*** Dataset records ***

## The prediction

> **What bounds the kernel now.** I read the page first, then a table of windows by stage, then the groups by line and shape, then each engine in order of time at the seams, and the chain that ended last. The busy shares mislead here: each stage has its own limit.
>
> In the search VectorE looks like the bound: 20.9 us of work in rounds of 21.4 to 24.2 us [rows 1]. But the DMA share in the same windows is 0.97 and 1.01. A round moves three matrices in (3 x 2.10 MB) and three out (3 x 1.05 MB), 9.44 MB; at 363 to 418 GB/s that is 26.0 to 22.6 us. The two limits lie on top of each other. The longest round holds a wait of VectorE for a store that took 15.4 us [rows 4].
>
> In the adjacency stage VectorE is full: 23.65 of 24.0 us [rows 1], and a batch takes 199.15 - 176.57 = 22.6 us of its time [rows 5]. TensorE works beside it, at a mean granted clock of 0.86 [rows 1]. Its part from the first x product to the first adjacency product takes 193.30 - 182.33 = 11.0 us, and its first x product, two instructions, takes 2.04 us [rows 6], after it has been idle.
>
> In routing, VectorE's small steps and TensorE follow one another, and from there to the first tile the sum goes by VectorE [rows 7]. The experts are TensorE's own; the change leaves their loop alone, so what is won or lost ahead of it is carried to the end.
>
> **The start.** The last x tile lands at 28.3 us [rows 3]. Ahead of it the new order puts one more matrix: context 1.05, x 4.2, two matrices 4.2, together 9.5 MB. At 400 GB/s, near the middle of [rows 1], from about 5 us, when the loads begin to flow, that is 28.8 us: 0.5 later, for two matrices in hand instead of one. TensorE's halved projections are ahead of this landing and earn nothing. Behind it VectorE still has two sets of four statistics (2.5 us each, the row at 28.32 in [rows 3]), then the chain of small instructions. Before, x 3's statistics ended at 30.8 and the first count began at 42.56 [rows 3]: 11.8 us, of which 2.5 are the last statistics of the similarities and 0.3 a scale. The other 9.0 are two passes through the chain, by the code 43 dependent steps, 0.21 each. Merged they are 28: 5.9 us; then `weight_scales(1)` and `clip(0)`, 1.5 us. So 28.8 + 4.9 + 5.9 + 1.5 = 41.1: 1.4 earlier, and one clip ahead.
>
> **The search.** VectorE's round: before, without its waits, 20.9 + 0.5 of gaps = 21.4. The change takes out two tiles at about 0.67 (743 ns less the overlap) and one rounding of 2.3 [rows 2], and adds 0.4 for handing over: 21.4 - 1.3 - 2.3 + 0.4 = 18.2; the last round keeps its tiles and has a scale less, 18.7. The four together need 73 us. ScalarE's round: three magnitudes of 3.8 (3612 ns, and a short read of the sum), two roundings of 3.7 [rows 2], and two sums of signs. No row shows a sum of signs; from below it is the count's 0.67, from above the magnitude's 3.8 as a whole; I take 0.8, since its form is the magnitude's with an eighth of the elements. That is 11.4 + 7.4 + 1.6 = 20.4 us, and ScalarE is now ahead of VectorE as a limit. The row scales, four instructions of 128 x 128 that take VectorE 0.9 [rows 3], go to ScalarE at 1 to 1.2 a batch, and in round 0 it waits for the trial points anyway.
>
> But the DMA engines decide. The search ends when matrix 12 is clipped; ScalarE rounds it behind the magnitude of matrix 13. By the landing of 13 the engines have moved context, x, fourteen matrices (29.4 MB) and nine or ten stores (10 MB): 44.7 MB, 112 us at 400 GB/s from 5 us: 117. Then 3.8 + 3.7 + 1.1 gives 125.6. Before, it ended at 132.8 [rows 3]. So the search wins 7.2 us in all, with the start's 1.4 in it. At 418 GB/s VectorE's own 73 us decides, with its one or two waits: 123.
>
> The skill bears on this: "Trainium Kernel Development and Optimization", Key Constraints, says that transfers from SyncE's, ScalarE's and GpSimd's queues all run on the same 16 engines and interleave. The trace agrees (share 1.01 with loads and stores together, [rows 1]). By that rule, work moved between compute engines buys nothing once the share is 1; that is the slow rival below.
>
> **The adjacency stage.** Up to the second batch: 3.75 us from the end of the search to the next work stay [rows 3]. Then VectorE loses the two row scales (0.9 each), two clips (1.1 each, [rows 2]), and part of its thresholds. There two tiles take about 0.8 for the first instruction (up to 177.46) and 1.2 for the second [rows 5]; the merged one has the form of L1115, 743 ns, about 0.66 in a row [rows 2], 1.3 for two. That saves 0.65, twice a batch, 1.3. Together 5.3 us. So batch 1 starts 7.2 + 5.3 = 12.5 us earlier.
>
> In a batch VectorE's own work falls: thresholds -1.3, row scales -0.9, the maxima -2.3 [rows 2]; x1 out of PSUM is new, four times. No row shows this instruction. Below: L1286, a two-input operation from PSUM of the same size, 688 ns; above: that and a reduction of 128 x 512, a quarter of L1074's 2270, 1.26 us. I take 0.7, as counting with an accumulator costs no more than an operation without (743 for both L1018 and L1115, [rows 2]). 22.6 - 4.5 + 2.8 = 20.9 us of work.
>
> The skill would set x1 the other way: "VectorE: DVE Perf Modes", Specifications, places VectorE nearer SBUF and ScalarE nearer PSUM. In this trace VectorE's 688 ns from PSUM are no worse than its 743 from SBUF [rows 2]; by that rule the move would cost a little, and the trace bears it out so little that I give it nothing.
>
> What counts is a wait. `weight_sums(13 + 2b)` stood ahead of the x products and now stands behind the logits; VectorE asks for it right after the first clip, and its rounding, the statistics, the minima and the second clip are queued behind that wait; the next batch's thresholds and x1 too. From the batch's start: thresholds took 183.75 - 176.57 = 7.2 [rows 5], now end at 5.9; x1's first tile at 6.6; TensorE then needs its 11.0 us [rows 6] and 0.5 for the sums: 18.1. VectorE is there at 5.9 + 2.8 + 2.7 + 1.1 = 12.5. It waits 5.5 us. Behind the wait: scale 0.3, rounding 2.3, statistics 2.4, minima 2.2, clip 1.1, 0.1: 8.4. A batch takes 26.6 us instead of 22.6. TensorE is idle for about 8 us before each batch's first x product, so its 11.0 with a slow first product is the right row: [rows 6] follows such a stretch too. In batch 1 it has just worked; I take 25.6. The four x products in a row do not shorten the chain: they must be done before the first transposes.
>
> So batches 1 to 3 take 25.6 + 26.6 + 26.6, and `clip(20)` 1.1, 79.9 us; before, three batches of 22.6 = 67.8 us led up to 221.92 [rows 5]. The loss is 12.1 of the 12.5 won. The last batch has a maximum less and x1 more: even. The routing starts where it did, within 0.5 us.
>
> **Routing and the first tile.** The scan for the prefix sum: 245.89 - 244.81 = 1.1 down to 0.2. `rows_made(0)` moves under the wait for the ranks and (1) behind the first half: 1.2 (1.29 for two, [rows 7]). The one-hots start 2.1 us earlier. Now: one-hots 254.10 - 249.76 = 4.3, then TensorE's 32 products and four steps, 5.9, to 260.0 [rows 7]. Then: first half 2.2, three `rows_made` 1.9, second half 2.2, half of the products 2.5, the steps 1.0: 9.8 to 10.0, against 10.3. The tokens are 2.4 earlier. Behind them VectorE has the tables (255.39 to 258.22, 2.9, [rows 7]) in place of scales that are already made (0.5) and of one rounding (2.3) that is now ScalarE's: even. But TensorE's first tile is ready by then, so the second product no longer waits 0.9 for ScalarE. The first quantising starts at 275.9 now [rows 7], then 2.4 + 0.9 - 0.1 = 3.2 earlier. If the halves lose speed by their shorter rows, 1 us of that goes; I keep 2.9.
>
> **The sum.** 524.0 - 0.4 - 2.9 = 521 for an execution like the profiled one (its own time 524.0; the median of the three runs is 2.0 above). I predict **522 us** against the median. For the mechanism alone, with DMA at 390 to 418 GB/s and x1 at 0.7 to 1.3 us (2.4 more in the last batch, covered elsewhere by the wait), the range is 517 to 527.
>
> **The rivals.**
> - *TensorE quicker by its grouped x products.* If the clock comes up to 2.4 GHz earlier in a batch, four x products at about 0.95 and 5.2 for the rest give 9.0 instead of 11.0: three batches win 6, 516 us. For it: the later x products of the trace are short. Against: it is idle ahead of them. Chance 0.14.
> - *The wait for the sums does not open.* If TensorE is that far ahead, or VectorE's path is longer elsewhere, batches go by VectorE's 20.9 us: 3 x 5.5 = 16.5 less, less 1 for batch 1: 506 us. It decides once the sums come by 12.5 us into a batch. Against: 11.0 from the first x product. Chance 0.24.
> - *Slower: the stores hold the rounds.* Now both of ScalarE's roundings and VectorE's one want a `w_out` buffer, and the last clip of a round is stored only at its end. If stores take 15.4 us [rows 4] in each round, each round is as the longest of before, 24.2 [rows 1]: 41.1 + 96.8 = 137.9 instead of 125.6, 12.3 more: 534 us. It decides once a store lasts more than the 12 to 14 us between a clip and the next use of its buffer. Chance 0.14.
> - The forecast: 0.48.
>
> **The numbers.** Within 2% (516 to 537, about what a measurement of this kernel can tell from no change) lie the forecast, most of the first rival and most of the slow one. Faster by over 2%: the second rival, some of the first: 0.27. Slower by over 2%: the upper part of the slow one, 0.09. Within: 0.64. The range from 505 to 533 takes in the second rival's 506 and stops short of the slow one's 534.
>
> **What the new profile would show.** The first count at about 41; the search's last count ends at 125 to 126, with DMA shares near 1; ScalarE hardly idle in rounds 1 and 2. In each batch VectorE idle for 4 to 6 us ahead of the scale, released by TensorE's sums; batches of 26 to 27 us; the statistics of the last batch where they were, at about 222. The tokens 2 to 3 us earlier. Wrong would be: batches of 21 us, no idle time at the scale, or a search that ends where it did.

*** End of Dataset records ***

Goal of the exercise
Using the entries above, return exactly the lines from the line with "within 0.5 us." to the line with "them. Chance 0.14.", counting both of those lines.

Solution to the problem
> So batches 1 to 3 take 25.6 + 26.6 + 26.6, and `clip(20)` 1.1, 79.9 us; before, three batches of 22.6 = 67.8 us led up to 221.92 [rows 5]. The loss is 12.1 of the 12.5 won. The last batch has a maximum less and x1 more: even. The routing starts where it did, within 0.5 us.
>
> **Routing and the first tile.** The scan for the prefix sum: 245.89 - 244.81 = 1.1 down to 0.2. `rows_made(0)` moves under the wait for the ranks and (1) behind the first half: 1.2 (1.29 for two, [rows 7]). The one-hots start 2.1 us earlier. Now: one-hots 254.10 - 249.76 = 4.3, then TensorE's 32 products and four steps, 5.9, to 260.0 [rows 7]. Then: first half 2.2, three `rows_made` 1.9, second half 2.2, half of the products 2.5, the steps 1.0: 9.8 to 10.0, against 10.3. The tokens are 2.4 earlier. Behind them VectorE has the tables (255.39 to 258.22, 2.9, [rows 7]) in place of scales that are already made (0.5) and of one rounding (2.3) that is now ScalarE's: even. But TensorE's first tile is ready by then, so the second product no longer waits 0.9 for ScalarE. The first quantising starts at 275.9 now [rows 7], then 2.4 + 0.9 - 0.1 = 3.2 earlier. If the halves lose speed by their shorter rows, 1 us of that goes; I keep 2.9.
>
> **The sum.** 524.0 - 0.4 - 2.9 = 521 for an execution like the profiled one (its own time 524.0; the median of the three runs is 2.0 above). I predict **522 us** against the median. For the mechanism alone, with DMA at 390 to 418 GB/s and x1 at 0.7 to 1.3 us (2.4 more in the last batch, covered elsewhere by the wait), the range is 517 to 527.
>
> **The rivals.**
> - *TensorE quicker by its grouped x products.* If the clock comes up to 2.4 GHz earlier in a batch, four x products at about 0.95 and 5.2 for the rest give 9.0 instead of 11.0: three batches win 6, 516 us. For it: the later x products of the trace are short. Against: it is idle ahead of them. Chance 0.14.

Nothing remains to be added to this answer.